Cinque suggerimenti – tra i tanti – per un corretto abbinamento vino/cioccolato:

Colli di Conegliano Refrontolo Passito Docg: raro nettare della Marca Trevigiana, da uve Marzemino di Refrontolo, appassite sui graticci. Moderatamente dolce, dalla gradevole acidità e dai sentori di mora. Clamoroso con il Tiramisù e la Sacher Torte.

Primitivo di Manduria Dolce Naturale Docg: da uve Primitivo 100%, spesso sovramaturate in pianta. Rubino intenso; al naso ciliegia in confettura e fichi secchi, finemente speziato. Le torte al cioccolato (anche in glassa) si rivelano ottime compagne di viaggio.

ALA Amarascato: Antico Liquorvino Amarascato; dedicato dal duca Enrico di Salaparuta alla moglie Sonia. Rosso da selezione di vini siciliani a lungo invecchiati in rovere, aromatizzato dall’infusione di foglie di marasca. Serico, riflessi ambrati, note di amarena, marasca e mandorla. Ideale con tavolette di fondente al 70%-80%.

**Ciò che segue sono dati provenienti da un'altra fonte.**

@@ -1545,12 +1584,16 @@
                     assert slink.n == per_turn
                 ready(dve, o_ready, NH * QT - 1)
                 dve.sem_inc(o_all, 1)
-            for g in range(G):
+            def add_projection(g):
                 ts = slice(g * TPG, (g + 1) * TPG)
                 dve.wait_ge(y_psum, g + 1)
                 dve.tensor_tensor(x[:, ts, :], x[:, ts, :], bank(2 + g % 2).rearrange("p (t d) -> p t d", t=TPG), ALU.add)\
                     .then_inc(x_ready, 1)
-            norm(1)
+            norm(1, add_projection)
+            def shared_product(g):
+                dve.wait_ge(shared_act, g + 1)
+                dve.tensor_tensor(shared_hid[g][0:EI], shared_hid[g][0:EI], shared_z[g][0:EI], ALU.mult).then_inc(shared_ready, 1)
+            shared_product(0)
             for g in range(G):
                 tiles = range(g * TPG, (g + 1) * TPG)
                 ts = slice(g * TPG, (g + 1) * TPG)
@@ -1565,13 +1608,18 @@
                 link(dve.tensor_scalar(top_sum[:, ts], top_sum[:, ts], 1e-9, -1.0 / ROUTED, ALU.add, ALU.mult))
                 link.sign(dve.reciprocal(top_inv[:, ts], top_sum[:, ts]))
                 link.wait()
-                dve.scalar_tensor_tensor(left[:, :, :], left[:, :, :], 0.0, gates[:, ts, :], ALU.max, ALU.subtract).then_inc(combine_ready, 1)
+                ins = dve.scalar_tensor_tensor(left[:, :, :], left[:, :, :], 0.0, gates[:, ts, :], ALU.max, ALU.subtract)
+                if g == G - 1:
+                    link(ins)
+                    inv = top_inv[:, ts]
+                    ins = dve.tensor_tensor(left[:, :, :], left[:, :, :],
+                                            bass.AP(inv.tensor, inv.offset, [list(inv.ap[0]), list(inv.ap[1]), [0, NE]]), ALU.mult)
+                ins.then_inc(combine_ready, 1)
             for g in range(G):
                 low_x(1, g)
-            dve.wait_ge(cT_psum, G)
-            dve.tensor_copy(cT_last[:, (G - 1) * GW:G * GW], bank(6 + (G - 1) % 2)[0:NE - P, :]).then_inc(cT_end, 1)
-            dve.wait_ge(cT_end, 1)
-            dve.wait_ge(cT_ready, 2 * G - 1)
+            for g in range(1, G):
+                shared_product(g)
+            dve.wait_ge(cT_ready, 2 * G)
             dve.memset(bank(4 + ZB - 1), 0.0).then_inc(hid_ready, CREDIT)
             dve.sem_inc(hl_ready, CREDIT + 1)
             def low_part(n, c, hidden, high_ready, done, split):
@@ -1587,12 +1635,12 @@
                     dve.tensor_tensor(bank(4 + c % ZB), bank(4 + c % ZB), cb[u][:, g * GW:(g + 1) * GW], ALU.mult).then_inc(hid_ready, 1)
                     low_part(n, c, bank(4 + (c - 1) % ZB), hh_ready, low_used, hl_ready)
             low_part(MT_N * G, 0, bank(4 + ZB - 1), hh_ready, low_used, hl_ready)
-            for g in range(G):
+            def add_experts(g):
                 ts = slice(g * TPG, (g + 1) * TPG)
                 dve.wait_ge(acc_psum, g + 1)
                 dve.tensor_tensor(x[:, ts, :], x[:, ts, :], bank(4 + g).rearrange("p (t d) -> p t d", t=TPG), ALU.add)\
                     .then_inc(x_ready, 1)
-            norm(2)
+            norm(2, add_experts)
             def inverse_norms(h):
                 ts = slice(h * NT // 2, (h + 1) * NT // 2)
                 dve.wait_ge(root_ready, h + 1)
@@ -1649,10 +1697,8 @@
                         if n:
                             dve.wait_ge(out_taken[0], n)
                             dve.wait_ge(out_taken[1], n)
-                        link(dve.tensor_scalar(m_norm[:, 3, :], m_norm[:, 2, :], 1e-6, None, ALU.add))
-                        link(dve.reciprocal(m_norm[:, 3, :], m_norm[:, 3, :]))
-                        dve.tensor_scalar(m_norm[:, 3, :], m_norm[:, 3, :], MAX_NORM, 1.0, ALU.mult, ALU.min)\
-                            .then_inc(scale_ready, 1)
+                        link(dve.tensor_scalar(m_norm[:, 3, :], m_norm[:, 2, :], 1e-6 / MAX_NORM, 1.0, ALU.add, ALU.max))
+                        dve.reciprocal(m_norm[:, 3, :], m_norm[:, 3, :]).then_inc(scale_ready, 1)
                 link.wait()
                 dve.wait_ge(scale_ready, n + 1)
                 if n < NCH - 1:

Banyuls AOC: vino dolce naturale del Roussillon. Base Grenache, con saldo di Grenache Gris, Carignan, Cinsault, Syrah e Mourvédre. Tipico è l’affinamento in damigiane di vetro esposte al sole. Ottimo sia per potenza zuccherina, sia per spina acida; si dimostra adatto a Profiteroles e Muffin al cioccolato.

Sherry Pedro Ximenes: dall’uva omonima, melassa pura. Alcuni produttori lo lasciano maturare in soleras per oltre 30 anni; viscoso, mogano opaco; olfattiva in esplosione di liquirizia e catrame. Cheesecake al cioccolato, mousse al doppio cioccolato.